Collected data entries
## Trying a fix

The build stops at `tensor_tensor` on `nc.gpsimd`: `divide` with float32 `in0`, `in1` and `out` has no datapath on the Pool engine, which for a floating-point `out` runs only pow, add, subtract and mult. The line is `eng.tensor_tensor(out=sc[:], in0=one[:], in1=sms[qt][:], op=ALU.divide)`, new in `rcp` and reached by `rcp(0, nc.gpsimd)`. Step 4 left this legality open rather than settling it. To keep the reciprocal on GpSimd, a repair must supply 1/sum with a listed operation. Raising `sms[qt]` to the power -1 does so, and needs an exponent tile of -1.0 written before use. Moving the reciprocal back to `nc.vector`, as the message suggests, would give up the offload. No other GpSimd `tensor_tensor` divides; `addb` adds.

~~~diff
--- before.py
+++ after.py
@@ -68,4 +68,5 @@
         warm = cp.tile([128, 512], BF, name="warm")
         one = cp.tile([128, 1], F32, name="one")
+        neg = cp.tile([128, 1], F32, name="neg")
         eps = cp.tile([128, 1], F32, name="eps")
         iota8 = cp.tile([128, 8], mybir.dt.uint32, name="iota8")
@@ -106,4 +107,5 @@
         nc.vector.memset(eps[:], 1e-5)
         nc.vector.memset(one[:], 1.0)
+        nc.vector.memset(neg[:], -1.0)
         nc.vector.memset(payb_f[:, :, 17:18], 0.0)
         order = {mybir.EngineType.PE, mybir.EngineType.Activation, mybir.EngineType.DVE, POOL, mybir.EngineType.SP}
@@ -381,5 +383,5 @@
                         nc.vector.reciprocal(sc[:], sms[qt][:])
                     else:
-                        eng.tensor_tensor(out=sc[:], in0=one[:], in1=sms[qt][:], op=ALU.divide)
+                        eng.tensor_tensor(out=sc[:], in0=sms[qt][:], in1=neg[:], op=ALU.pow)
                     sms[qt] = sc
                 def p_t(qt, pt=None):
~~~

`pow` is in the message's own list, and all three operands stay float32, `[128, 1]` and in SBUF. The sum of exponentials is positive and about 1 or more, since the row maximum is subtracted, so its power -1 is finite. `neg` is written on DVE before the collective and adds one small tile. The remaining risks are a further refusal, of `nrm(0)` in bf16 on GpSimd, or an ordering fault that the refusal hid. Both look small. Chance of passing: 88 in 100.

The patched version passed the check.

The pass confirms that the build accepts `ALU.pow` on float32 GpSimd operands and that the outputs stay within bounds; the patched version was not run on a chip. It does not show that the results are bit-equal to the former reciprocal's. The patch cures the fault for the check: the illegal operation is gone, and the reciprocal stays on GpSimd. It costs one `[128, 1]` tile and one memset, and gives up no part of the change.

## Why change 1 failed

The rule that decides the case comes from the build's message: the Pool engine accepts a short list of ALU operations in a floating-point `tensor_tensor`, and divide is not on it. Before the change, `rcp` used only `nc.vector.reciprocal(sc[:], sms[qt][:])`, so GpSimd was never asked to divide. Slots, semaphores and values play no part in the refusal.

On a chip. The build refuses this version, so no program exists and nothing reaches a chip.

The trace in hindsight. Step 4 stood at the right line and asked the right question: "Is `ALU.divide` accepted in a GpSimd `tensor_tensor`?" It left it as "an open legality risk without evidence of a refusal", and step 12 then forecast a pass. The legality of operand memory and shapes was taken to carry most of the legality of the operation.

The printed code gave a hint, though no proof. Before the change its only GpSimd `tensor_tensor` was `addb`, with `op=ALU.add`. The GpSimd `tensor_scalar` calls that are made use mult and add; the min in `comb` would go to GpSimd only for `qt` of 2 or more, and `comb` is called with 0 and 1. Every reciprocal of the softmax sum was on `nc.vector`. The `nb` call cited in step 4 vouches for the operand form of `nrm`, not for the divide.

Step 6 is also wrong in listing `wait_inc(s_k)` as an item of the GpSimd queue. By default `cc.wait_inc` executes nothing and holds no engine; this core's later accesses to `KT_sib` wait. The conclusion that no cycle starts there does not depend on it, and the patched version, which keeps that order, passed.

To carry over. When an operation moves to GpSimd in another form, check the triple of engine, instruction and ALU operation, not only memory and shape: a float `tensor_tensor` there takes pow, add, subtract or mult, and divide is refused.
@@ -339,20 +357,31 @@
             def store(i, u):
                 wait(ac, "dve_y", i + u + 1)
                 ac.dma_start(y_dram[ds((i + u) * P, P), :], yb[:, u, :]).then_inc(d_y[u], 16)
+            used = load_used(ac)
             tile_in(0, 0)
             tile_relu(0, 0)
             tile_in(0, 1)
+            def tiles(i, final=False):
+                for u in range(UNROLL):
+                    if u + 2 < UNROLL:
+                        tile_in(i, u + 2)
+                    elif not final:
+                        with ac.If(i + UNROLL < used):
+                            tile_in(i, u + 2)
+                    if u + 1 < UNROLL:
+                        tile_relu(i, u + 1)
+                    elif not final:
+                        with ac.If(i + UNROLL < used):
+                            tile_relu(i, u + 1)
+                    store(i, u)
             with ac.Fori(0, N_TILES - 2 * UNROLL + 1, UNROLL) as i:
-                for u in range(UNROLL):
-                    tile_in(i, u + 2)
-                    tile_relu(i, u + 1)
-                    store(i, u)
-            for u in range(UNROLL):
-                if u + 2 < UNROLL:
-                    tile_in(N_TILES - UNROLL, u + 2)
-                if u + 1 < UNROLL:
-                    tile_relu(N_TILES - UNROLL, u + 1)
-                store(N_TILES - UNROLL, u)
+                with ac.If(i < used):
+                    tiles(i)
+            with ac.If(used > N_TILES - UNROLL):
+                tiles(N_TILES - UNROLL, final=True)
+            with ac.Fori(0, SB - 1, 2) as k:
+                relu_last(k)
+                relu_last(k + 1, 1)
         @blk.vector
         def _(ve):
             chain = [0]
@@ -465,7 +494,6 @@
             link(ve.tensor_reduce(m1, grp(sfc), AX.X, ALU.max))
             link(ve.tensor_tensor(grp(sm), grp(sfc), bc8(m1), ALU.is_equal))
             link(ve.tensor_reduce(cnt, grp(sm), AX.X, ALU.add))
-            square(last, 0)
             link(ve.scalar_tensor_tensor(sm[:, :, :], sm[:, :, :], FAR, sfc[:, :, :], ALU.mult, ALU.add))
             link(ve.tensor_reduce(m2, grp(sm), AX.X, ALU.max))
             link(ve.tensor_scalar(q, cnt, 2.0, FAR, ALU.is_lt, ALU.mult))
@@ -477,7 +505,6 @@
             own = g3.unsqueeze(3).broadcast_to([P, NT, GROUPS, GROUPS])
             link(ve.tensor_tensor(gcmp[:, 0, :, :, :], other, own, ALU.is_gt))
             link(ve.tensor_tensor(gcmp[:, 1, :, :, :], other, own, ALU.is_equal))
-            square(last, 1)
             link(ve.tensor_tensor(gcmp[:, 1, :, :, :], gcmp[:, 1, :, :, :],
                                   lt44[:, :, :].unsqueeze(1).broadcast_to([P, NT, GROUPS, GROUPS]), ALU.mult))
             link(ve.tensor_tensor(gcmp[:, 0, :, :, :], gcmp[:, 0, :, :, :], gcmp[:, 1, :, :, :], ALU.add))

▶ _Task to complete_:
Look through the entries above for the word "which". Copy every line where it shows up.

▶ _Reply_:
The build stops at `tensor_tensor` on `nc.gpsimd`: `divide` with float32 `in0`, `in1` and `out` has no datapath on the Pool engine, which for a floating-point `out` runs only pow, add, subtract and mult. The line is `eng.tensor_tensor(out=sc[:], in0=one[:], in1=sms[qt][:], op=ALU.divide)`, new in `rcp` and reached by `rcp(0, nc.gpsimd)`. Step 4 left this legality open rather than settling it. To keep the reciprocal on GpSimd, a repair must supply 1/sum with a listed operation. Raising `sms[qt]` to the power -1 does so, and needs an exponent tile of -1.0 written before use. Moving the reciprocal back to `nc.vector`, as the message suggests, would give up the offload. No other GpSimd `tensor_tensor` divides; `addb` adds.
Step 6 is also wrong in listing `wait_inc(s_k)` as an item of the GpSimd queue. By default `cc.wait_inc` executes nothing and holds no engine; this core's later accesses to `KT_sib` wait. The conclusion that no cycle starts there does not depend on it, and the patched version, which keeps that order, passed.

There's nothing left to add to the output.